Substructure Search From Scratch in Java Part 1 - The Atom Mapping Problem

One of the most important capabilities in cheminformatics is mapping the atoms of a query structure onto the atoms of a target structure. Although useful in itself, the main value of atom mapping comes from the software that gets built on top of it: exact structure comparators, substructure search systems, and query atom/bond search systems such as SMARTS. The fundamental nature of atom mapping means that correctness, efficiency and adaptability are essential features of a good mapping implementation. Recently, a D-F article made the case that atom mapping software written in Java needs to be Java-centric to achieve these goals. This article, the first in a series that describes a complete substructure search system written in Java, takes the first step by offering some simple interface definitions and code for the atom mapping problem.

The Problem

Given a query molecule (query) and a target molecule (target), our atom mapping software needs to find ways to match the atoms of query onto target such that the mapping describes a substructure embedded in target. The software might stop at one mapping, continue on to find all of them, or stop at some point in the middle. It all depends on the specific cheminformatics problem we're trying to solve.

The Recursive Function

Our implementation will gradually build up an atom mapping by traversing the atoms of query in depth-first order and trying to map each found atom onto an atom in target. At each step in the process, we will have a partial atom map that maps some of the atoms in query onto target. That map, and any other information needed to complete the analysis will be kept in an instance of a class implementing the State interface.

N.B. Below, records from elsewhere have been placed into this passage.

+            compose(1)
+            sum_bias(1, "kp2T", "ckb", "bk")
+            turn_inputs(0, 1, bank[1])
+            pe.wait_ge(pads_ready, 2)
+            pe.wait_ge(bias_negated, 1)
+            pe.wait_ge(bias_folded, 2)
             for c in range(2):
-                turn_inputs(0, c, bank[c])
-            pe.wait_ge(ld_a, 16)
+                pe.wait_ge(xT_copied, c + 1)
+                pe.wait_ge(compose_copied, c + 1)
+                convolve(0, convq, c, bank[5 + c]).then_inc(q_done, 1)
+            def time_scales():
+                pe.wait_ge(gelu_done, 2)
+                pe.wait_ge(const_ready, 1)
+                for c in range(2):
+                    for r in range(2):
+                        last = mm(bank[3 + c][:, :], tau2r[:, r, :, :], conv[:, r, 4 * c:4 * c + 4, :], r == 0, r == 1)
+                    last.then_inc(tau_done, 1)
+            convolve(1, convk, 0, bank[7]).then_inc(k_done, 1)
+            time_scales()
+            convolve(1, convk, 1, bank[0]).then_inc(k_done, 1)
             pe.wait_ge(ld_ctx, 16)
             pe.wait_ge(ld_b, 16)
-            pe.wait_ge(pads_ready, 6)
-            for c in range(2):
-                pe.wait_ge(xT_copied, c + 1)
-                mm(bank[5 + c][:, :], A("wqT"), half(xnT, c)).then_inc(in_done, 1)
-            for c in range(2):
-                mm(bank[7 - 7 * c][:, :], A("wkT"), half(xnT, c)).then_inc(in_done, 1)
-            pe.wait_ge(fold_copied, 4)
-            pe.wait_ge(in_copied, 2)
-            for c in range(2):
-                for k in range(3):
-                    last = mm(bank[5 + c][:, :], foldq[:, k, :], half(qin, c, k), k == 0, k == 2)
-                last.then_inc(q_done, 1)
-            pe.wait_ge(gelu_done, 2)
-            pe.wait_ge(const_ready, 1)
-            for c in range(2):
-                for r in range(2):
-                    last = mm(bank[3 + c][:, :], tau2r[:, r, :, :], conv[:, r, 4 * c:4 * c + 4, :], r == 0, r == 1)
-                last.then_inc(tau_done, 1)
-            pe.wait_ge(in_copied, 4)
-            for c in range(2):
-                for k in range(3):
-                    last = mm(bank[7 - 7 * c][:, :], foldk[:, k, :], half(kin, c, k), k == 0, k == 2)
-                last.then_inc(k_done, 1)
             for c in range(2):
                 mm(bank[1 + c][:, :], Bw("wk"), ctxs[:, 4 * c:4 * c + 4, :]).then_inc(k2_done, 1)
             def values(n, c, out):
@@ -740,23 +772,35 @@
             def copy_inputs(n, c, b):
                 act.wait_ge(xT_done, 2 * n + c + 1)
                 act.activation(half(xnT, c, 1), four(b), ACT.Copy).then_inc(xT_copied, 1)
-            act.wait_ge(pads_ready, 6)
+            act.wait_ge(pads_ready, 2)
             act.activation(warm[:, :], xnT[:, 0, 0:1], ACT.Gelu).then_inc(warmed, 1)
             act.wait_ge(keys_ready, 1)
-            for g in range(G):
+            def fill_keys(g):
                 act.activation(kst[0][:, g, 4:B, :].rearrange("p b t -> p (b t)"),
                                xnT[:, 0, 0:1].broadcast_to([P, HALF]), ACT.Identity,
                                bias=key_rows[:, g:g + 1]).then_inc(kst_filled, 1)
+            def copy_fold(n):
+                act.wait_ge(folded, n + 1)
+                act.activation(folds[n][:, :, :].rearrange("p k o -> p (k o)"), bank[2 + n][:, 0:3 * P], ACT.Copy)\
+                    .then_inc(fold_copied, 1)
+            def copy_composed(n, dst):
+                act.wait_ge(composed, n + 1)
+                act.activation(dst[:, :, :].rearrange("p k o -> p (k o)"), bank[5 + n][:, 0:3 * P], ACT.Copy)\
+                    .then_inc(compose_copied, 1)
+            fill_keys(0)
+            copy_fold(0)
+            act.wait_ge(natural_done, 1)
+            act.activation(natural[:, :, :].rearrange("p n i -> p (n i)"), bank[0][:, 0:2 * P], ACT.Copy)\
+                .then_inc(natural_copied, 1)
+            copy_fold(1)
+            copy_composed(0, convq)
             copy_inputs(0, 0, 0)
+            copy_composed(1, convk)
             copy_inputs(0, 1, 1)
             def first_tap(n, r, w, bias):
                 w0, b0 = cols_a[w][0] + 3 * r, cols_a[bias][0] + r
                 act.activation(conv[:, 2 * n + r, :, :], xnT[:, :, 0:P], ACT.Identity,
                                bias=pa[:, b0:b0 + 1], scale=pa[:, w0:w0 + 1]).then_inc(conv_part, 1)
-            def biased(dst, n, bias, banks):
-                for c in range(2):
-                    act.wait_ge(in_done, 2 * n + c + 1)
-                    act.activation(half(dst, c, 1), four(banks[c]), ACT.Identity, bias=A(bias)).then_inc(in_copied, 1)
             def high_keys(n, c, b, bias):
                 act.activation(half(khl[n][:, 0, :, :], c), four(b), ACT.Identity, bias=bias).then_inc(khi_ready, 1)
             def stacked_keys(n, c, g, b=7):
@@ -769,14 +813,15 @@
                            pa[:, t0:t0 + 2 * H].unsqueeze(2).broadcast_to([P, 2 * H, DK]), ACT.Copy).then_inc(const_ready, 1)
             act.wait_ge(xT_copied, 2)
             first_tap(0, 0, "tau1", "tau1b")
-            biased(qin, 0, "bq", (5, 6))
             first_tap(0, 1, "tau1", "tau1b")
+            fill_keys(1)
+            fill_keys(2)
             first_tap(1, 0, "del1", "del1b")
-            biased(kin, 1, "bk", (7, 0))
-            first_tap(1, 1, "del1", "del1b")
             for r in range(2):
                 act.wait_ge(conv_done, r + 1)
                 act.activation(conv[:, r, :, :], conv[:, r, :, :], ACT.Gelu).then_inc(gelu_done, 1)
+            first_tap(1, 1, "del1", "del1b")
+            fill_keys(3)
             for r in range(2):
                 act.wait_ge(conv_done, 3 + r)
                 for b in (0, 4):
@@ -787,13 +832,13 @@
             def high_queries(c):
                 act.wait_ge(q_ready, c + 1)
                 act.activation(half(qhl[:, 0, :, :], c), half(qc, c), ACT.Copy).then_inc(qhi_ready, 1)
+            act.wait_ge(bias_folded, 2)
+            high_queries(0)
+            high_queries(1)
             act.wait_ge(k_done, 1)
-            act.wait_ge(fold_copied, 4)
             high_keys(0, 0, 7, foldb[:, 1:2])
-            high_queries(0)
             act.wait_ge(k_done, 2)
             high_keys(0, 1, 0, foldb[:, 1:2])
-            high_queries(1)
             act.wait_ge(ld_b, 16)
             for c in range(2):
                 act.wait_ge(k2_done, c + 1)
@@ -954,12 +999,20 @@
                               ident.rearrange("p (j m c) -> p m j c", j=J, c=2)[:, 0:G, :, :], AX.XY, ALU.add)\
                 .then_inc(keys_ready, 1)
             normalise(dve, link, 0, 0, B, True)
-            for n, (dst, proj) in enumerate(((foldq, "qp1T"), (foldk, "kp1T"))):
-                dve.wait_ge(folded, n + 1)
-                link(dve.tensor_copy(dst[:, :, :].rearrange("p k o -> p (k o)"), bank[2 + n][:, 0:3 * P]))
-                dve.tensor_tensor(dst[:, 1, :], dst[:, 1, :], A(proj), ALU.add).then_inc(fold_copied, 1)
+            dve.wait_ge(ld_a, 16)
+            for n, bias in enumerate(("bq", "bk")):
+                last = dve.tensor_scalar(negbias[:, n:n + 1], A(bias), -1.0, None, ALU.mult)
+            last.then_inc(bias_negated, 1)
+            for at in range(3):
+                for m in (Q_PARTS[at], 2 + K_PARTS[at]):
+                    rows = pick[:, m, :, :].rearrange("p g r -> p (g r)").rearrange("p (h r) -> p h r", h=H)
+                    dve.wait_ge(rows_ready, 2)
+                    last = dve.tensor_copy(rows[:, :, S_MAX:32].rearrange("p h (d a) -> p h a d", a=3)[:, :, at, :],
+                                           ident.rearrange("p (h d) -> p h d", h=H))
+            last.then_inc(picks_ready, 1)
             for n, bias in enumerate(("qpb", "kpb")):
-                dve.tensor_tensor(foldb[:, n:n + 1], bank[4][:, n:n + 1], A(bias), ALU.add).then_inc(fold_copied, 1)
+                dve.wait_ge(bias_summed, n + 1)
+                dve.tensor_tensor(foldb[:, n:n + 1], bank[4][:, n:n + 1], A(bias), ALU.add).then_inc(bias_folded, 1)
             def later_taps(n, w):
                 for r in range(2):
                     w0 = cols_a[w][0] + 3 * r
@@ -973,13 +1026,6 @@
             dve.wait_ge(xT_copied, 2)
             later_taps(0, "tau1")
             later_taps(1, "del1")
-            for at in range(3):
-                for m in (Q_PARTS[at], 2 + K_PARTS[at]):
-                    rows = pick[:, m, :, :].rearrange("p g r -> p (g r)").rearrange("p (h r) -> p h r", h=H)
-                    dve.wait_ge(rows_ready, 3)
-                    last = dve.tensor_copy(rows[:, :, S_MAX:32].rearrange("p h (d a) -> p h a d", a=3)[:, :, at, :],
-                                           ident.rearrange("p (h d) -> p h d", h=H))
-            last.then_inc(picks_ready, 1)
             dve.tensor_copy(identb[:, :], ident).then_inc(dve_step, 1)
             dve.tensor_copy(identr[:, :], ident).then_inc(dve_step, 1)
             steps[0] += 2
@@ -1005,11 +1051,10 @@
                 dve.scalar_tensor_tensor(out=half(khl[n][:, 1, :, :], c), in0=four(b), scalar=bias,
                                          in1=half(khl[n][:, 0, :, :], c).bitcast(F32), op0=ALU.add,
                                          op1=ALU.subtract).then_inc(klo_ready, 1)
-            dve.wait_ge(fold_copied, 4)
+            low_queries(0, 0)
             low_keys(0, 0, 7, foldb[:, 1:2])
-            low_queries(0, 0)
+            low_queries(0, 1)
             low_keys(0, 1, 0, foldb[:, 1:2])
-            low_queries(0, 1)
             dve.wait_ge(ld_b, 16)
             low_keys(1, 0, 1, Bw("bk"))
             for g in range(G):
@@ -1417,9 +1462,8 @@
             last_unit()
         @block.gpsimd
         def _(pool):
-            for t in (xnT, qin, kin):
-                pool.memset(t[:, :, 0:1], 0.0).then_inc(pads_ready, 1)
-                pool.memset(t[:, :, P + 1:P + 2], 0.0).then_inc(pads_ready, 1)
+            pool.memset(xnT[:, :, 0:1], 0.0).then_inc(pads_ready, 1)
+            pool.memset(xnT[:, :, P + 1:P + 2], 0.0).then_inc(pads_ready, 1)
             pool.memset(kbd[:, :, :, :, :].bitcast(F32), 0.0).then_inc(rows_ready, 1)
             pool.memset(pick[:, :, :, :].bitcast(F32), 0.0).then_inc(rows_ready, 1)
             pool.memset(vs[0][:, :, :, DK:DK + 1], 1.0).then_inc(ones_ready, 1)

A State will be manipulated by a recursive method, mapFirst that returns when the first atom map is found:

// create a list to hold atom maps
List<Map<Atom, Atom>> maps = new ArrayList<Map<Atom, Atom>>();

// create initial state
State state = ...; 

boolean mapFirst(State state)
{
  if (state.isDead())
  {
    return false;
  }

  if (state.isGoal())
  {
    maps.add(state.getMap());

    return true;
  }

  boolean found = false;

  while (!found && state.hasNextCandidate())
  {
    Match candidate = state.nextCandidate();

    if (state.isMatchFeasible(candidate))
    {
      State nextState = state.nextState(candidate);
      found = mapFirst(nextState);

      nextState.backTrack();
    }
  }

  return found;
}

Comparison of the mapFirst method to the pseudocode VF algorithm Match procedure given in the previous article shows some similarities. In fact, something similar to the mapFirst method forms the basis of many atom mappers in use today.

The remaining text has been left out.